Just as industrial robots in factories have helped to triggered periods of high efficiency, Robot Process Automation (RPA) has changed the landscape of work. RPA started to gain traction with Finance sector in the past few years it has become more popular in other industry sectors.
It was a new way of connecting silo systems without coding while it was only feasible through API connections previously. It has no doubt increased efficiency, but there are still limitations to RPA without intelligence.
You can use RPA to pick up data from one digital system to another. This is considered “structured data”, as the data points reside in fixed fields. You can set up steps to instruct RPA robot to do one step after another. This is called “rules-based automation”.
Rules-based automation with structured data has limited use because real-life data can be found in all types of sources. You are probably handling documents such as invoices, application forms, certificates and other semi-structured documents, in addition to your I.T. systems.
Cognitive automation with artificial intelligence (A.I.) capabilities such as “natural language processing” can be used to interpret information from documents. For example, it can help you classify name of a person differently from name of an organization or a road.
Another category of A.I. called “machine-learning” can be used to teach the machine to recognize templates of documents. Information can still be picked up even if it is not found at the same location if you use A.I.. It can also be used to make predictions based on historical data.
Another useful technology is optical character recognition (OCR) which will convert images into text.

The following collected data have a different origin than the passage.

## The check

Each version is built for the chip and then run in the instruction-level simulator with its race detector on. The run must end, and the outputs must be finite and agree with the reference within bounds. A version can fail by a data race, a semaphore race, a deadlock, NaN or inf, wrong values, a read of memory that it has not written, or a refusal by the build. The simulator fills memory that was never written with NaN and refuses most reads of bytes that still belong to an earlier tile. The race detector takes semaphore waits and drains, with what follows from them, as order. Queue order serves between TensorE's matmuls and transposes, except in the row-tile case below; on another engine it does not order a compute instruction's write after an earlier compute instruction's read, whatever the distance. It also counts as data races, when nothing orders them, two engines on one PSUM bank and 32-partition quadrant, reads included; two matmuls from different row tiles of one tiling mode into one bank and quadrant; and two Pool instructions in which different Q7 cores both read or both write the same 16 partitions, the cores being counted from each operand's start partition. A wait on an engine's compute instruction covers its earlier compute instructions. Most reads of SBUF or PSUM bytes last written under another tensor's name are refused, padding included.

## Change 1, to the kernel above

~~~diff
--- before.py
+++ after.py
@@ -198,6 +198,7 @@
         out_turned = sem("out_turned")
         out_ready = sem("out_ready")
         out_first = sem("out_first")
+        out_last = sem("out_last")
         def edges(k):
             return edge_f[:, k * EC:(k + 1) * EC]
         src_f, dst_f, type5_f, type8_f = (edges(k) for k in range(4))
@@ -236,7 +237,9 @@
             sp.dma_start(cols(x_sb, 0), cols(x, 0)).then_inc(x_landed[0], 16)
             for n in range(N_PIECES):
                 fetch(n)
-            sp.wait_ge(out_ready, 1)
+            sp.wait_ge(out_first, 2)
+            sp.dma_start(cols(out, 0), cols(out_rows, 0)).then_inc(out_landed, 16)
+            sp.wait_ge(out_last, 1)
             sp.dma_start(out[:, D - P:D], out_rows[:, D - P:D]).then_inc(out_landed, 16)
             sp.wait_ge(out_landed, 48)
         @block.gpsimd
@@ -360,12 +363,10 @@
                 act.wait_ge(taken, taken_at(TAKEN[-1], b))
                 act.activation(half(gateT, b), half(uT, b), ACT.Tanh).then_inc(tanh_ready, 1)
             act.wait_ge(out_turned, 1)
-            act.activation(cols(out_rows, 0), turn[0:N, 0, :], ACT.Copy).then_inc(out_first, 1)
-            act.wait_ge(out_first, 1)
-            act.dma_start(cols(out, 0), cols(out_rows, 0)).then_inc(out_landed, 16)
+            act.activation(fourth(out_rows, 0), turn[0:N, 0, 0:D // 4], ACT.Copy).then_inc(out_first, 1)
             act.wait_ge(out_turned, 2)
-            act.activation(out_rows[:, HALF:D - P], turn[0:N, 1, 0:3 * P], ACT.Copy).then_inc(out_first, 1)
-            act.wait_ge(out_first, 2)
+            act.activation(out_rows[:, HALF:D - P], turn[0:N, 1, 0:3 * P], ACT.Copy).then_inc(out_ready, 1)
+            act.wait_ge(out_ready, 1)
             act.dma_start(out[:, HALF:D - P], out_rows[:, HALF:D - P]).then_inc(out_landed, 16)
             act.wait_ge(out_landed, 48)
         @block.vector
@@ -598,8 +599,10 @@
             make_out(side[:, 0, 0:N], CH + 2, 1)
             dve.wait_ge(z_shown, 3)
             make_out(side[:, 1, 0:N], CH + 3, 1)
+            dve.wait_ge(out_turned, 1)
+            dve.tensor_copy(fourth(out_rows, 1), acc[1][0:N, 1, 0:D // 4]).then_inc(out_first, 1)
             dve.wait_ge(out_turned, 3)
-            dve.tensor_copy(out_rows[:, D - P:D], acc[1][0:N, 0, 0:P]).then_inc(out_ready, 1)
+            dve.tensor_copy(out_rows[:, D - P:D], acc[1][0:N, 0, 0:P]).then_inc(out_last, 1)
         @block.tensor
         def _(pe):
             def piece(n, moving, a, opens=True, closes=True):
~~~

Even if you combine OCR with basic RPA, it is still not good enough for picking up data. For example, if you use RPA to extract information (after OCR) from an invoice, you must make sure data is always at the same location. You cannot even vary a single space or pixel. You also cannot have the flexibility to pick up information when you have multiple lines of products. RPA without A.I. will cause a lot of “exceptions” that humans would have to handle. This defeats the purpose of automation.
If you are from a company handling documents or data in multiple languages, you’d want cognitive automation with artificial intelligence to read foreign languages. A tool such as Gleematic can also be helpful in reading continuous sentences in different languages such as Chinese, Indonesian, Vietnamese, Thai, etc.
In summary, RPA is good, but not enough for effective automation. You can consider cognitive automation with artificial intelligence to enable a wider scope of work.